Романтик – как правило, безуспешно – только и ищет возможности выплеснуться; классик чаще всего опирается на подразумеваемое. Отвлекаюсь от исторических обертонов в словах «классический» и «романтический»: меня интересуют лишь два воплощенных в них архетипа писателя (две разные манеры поведения). Опора классика – язык, он верит любому его знаку. Скажем, он пишет: «После удаления готов и разъединения союзнической армии Аттила был поражен тишиной, которая воцарилась на Шалонских равнинах; подозревая, что неприятель замышляет какую-нибудь военную хитрость, он несколько дней не выходил из-за своих повозок, а его отступление за Рейн было свидетельством последней победы, одержанной от имени западного императора.
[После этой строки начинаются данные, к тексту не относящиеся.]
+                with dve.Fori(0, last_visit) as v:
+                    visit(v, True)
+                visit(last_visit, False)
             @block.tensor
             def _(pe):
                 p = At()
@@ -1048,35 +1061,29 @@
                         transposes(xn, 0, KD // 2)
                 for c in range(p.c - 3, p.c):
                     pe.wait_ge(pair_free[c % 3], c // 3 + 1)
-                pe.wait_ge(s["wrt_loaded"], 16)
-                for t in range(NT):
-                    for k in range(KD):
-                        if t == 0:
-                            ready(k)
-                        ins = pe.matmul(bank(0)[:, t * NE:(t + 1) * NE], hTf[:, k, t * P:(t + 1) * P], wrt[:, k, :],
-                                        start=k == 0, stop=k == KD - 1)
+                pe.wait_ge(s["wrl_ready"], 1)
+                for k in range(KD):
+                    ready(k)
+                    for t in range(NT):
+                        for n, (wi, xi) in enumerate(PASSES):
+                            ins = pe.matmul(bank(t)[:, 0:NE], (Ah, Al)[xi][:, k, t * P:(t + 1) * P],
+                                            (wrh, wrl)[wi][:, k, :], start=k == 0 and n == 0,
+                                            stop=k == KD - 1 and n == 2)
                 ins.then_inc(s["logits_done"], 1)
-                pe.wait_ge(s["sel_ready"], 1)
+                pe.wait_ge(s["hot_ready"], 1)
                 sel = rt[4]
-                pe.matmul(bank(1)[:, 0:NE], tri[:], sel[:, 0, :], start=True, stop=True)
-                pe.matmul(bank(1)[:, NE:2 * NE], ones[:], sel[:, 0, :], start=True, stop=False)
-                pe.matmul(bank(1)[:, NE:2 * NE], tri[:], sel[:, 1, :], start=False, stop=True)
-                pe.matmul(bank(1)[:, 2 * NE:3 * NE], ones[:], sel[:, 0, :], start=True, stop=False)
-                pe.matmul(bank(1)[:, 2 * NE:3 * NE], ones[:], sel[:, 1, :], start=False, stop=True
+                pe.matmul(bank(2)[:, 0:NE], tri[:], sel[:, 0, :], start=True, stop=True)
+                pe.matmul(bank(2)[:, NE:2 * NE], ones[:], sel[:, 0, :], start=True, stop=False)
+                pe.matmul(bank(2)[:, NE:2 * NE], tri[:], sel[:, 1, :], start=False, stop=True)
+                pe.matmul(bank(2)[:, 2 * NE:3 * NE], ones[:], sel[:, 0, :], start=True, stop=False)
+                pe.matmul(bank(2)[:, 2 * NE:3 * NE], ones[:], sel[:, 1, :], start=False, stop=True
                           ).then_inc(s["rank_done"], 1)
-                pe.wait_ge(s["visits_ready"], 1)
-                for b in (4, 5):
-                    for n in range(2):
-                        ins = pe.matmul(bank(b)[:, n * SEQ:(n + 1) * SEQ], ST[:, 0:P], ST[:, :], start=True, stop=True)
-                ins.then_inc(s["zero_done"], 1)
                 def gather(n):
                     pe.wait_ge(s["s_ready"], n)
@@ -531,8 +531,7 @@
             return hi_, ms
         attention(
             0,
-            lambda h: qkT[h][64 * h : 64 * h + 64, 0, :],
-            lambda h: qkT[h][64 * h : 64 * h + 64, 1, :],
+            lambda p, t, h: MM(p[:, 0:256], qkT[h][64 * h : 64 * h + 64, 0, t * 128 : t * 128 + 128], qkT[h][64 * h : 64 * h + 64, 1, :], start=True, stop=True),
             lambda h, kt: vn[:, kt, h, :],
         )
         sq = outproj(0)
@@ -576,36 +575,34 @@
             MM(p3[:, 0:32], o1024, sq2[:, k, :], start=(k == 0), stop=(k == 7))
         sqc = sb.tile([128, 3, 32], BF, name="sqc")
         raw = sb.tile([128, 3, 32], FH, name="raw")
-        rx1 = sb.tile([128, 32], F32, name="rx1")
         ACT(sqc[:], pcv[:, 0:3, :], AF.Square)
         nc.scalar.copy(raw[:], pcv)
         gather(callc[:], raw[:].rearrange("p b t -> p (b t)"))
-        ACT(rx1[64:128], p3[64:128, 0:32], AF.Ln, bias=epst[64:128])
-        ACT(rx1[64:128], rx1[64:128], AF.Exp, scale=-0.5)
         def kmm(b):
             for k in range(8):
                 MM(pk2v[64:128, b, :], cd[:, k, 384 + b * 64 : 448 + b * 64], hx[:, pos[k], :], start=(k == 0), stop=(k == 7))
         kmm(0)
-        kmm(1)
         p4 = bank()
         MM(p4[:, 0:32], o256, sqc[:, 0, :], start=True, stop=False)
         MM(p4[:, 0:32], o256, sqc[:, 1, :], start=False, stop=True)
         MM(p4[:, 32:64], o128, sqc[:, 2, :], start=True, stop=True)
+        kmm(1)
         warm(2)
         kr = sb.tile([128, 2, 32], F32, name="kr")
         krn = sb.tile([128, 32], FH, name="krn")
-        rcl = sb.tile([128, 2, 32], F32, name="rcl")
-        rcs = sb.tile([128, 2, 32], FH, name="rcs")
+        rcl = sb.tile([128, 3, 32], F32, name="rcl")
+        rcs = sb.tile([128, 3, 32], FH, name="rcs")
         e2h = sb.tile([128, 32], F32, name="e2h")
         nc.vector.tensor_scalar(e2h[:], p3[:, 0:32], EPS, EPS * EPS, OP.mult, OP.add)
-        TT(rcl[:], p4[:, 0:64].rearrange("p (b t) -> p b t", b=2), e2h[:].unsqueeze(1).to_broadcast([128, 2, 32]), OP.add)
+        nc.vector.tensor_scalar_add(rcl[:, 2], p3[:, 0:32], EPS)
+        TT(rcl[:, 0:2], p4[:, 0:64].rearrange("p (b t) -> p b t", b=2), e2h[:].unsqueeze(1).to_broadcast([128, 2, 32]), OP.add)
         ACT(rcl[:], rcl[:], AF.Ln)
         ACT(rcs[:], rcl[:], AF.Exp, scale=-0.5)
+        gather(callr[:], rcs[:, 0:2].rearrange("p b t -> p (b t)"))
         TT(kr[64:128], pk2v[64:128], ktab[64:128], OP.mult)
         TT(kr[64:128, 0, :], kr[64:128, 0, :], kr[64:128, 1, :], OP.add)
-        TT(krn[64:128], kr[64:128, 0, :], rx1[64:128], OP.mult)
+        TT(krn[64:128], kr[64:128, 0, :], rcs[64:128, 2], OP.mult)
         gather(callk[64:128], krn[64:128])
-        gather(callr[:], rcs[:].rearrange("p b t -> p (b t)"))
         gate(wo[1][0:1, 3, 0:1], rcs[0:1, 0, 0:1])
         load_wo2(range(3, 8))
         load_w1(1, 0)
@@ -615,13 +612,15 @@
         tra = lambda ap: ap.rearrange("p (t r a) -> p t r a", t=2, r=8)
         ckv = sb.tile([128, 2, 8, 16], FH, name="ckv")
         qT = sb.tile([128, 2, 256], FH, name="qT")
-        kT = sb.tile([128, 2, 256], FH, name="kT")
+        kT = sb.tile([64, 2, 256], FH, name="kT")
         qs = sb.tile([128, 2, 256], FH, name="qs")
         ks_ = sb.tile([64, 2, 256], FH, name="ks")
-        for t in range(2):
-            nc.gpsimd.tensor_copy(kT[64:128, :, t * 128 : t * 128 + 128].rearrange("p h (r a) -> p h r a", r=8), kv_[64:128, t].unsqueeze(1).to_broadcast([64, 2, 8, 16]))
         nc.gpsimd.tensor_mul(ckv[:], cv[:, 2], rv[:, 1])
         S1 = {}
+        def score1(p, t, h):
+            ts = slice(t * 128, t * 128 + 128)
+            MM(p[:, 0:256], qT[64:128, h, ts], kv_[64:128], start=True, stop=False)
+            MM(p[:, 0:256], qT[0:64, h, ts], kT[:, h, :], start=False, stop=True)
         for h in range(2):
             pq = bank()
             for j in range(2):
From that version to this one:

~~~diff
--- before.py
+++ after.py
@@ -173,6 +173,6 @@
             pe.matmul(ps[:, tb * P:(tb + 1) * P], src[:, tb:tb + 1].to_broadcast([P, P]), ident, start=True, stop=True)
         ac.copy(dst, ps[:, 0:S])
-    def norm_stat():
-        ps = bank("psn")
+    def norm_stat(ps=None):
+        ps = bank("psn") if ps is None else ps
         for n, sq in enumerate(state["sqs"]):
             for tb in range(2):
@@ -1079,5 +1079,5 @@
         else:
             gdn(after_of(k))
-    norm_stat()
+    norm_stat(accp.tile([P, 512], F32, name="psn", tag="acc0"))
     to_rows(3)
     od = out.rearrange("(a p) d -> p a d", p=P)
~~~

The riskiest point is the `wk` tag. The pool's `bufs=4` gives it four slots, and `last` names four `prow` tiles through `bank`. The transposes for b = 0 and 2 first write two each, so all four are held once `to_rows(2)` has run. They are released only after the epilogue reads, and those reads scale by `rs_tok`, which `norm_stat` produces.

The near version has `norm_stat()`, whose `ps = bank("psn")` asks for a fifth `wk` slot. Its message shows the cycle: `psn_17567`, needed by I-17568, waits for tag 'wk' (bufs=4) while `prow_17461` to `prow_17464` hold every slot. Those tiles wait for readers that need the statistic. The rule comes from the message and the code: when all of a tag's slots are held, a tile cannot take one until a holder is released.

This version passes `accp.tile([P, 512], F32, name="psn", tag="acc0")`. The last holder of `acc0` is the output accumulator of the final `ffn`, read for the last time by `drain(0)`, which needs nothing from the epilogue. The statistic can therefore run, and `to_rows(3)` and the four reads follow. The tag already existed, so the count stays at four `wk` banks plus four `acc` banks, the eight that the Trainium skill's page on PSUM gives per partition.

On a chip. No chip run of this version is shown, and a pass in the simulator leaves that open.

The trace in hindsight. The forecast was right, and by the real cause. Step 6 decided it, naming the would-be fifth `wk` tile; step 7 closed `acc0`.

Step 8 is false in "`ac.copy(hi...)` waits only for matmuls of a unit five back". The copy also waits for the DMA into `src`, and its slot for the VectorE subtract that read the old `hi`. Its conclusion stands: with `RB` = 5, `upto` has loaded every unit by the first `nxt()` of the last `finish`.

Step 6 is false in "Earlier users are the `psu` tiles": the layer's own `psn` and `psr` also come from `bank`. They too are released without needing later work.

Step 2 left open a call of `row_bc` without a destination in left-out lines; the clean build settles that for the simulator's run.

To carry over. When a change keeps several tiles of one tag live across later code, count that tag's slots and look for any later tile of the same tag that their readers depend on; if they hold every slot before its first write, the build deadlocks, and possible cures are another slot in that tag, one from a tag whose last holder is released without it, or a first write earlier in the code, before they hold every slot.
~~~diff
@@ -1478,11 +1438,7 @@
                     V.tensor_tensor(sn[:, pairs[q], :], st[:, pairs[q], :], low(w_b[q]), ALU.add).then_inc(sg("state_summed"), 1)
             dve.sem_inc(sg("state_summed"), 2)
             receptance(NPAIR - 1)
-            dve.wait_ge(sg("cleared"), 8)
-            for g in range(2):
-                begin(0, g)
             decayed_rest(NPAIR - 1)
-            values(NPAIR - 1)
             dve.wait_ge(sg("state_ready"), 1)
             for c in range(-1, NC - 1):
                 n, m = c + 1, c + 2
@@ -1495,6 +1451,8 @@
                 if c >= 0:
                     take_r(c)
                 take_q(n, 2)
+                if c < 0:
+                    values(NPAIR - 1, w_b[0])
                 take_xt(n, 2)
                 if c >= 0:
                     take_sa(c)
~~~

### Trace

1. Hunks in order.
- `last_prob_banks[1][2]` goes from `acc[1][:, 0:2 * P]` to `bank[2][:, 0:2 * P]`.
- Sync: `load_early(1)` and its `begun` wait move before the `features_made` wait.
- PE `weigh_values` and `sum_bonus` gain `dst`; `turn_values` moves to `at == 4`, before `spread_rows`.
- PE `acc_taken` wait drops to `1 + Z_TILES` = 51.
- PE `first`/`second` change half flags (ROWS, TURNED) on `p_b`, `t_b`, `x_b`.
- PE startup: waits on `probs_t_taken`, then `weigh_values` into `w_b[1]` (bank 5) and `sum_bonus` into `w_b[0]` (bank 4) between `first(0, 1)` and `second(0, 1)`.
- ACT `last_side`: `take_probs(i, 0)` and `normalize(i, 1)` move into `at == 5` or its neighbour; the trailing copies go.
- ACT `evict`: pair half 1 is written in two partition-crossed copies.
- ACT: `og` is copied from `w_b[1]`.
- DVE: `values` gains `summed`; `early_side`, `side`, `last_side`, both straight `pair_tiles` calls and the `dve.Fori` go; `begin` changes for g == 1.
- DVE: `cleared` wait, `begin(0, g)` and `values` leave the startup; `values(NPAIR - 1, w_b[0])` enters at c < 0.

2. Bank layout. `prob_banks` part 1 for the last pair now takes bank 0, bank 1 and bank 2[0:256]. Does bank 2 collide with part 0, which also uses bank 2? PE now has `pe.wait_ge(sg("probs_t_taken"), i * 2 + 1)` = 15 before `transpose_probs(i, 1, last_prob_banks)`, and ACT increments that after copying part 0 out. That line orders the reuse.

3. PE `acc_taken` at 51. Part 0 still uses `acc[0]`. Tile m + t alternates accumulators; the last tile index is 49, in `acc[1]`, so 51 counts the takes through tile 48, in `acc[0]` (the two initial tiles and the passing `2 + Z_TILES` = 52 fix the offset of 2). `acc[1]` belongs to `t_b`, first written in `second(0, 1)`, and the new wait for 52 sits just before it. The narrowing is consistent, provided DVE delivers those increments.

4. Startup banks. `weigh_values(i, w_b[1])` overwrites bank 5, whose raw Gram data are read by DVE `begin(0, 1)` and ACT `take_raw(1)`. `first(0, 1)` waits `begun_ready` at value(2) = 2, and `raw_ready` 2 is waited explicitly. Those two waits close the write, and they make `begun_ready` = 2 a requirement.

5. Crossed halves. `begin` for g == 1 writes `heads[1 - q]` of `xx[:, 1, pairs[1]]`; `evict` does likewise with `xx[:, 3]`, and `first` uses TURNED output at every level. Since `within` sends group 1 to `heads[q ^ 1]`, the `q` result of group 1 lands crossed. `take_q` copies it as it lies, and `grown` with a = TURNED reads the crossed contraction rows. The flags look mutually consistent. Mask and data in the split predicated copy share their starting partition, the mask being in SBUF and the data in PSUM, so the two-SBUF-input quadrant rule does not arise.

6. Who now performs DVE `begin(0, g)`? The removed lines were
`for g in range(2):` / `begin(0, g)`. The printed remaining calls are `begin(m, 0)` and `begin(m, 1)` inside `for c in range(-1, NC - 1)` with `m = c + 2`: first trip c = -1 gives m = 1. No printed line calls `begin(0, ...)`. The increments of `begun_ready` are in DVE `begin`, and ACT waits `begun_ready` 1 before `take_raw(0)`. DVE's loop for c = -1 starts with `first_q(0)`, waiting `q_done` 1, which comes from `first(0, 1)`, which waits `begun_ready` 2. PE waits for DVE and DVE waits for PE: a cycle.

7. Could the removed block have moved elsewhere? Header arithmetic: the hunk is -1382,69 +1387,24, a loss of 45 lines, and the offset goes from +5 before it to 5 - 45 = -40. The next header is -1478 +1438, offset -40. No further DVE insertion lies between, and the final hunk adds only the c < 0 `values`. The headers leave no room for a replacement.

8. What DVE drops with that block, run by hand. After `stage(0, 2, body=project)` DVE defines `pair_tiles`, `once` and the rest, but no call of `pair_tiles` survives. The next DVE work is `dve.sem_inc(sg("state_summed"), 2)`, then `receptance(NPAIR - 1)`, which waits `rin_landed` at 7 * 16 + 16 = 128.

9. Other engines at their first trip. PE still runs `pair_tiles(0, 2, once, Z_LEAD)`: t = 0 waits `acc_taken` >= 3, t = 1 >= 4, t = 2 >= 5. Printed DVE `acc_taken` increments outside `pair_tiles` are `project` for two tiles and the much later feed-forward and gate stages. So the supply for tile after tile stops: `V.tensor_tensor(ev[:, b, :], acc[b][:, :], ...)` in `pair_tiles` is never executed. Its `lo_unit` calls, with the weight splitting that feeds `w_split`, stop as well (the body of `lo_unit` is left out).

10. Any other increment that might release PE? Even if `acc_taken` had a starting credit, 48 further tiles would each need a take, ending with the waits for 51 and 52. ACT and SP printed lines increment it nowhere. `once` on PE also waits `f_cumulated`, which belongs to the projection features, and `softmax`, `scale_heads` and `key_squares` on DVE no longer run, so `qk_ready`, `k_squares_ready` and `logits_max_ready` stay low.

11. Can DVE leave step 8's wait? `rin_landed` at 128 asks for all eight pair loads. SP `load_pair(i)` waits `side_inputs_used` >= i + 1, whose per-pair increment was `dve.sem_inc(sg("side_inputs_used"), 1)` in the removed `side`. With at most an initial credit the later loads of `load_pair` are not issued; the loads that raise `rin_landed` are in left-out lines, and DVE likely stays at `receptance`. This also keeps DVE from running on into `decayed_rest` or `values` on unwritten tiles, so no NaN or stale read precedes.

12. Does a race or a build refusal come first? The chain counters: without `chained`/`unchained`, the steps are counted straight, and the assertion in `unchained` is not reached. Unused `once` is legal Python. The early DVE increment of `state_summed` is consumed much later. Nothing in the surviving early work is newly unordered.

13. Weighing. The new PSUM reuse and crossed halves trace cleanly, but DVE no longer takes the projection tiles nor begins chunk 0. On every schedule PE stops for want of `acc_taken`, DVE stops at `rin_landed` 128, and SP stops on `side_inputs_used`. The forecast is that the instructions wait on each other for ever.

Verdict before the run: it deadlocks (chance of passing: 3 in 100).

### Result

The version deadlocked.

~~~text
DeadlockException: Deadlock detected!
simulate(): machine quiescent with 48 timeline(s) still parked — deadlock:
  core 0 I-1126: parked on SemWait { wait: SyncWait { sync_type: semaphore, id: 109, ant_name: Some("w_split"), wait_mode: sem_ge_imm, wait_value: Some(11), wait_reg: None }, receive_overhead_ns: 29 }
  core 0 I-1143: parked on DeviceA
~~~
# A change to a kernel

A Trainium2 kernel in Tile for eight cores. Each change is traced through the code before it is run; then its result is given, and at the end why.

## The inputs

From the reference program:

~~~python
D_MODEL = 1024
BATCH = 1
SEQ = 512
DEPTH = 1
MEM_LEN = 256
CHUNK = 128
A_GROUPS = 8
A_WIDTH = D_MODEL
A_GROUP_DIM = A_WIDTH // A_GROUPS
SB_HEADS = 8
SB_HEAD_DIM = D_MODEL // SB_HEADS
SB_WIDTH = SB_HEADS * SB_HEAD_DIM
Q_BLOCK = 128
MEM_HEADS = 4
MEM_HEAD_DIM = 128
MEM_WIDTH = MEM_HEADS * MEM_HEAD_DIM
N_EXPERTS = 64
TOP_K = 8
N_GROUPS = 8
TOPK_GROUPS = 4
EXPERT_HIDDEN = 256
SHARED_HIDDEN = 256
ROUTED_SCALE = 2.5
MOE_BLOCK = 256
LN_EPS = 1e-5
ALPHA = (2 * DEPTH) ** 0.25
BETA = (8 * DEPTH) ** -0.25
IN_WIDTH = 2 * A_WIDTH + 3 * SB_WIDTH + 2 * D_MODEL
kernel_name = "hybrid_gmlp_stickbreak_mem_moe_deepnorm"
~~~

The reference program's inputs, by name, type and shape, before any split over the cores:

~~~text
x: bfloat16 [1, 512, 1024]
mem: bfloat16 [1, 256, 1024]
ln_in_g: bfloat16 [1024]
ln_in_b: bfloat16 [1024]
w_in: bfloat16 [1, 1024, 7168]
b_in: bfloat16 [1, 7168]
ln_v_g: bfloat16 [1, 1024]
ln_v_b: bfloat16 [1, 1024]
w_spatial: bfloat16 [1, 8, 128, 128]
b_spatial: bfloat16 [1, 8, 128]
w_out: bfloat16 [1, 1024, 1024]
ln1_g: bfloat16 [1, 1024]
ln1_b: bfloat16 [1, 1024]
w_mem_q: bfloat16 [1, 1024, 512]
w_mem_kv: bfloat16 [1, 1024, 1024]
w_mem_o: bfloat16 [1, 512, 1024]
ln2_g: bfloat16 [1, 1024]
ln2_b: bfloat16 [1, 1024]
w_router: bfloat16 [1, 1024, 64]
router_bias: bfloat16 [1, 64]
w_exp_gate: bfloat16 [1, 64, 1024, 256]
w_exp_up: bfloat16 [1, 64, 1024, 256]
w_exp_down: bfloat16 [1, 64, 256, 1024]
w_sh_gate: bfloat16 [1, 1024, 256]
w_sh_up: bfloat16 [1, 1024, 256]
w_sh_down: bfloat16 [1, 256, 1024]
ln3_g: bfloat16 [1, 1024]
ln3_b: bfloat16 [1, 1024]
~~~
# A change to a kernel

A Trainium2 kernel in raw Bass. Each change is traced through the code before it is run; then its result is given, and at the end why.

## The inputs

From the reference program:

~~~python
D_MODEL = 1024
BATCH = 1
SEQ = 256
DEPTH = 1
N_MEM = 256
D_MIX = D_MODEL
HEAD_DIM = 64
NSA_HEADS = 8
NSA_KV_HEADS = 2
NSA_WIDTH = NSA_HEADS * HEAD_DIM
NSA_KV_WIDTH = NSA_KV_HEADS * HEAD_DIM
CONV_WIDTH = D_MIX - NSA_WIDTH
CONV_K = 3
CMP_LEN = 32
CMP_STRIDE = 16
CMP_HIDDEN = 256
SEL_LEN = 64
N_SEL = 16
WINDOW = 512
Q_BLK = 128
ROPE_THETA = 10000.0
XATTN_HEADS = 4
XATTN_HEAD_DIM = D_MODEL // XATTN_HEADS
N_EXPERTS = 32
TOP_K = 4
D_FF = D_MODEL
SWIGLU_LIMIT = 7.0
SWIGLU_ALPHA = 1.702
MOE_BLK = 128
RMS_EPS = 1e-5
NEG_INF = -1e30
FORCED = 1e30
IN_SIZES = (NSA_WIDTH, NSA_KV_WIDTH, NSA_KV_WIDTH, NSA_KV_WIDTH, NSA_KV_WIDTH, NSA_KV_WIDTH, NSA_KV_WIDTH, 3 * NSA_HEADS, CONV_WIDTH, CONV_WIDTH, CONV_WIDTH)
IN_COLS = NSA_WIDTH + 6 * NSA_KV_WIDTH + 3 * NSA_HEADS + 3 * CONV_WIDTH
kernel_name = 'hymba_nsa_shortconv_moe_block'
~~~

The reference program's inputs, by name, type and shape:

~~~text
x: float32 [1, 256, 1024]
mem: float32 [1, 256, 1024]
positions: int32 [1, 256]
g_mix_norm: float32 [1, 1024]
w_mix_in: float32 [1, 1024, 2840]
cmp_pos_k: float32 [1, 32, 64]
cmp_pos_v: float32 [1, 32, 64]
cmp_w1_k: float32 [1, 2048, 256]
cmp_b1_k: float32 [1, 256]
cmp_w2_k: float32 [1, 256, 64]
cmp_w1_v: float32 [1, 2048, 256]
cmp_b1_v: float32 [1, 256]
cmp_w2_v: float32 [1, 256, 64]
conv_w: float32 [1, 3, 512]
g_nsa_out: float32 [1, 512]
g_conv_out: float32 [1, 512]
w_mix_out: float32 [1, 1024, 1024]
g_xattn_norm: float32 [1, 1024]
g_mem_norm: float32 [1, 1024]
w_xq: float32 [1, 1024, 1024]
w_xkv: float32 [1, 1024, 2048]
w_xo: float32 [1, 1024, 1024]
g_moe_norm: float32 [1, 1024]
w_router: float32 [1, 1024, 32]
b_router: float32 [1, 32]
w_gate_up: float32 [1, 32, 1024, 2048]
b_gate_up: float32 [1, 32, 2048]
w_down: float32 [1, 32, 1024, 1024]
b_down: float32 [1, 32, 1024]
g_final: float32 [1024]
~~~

Меровей и его франки, державшиеся в благоразумном отдалении и старавшиеся внушить преувеличенное мнение о своих силах тем, что каждую ночь зажигали многочисленные огни, не переставали следить за арьергардом гуннов, пока не достигли пределов Тюрингии. Тюринщы служили в армии Аттилы; они и во время наступательного движения, и во время отступления проходили через территорию франков и, может быть, именно в этой войне совершали те жестокости, за которые отметил им сын Хлодвига почти через восемьдесят лет после того. Они умерщвляли и заложников, и пленников; двести молодых девушек были преданы ими пытке с изысканным и неумолимым бесчеловечием; их тела были разорваны в куски дикими конями, их кости были искрошены под тяжестью повозок, а оставленные без погребения их члены были разбросаны по большим дорогам на съедение собакам и ястребам» (Gibbon, «Decline and Fall of the Roman Empire», XXXV) [Гиббон, «Упадок и разрушение Римской империи»].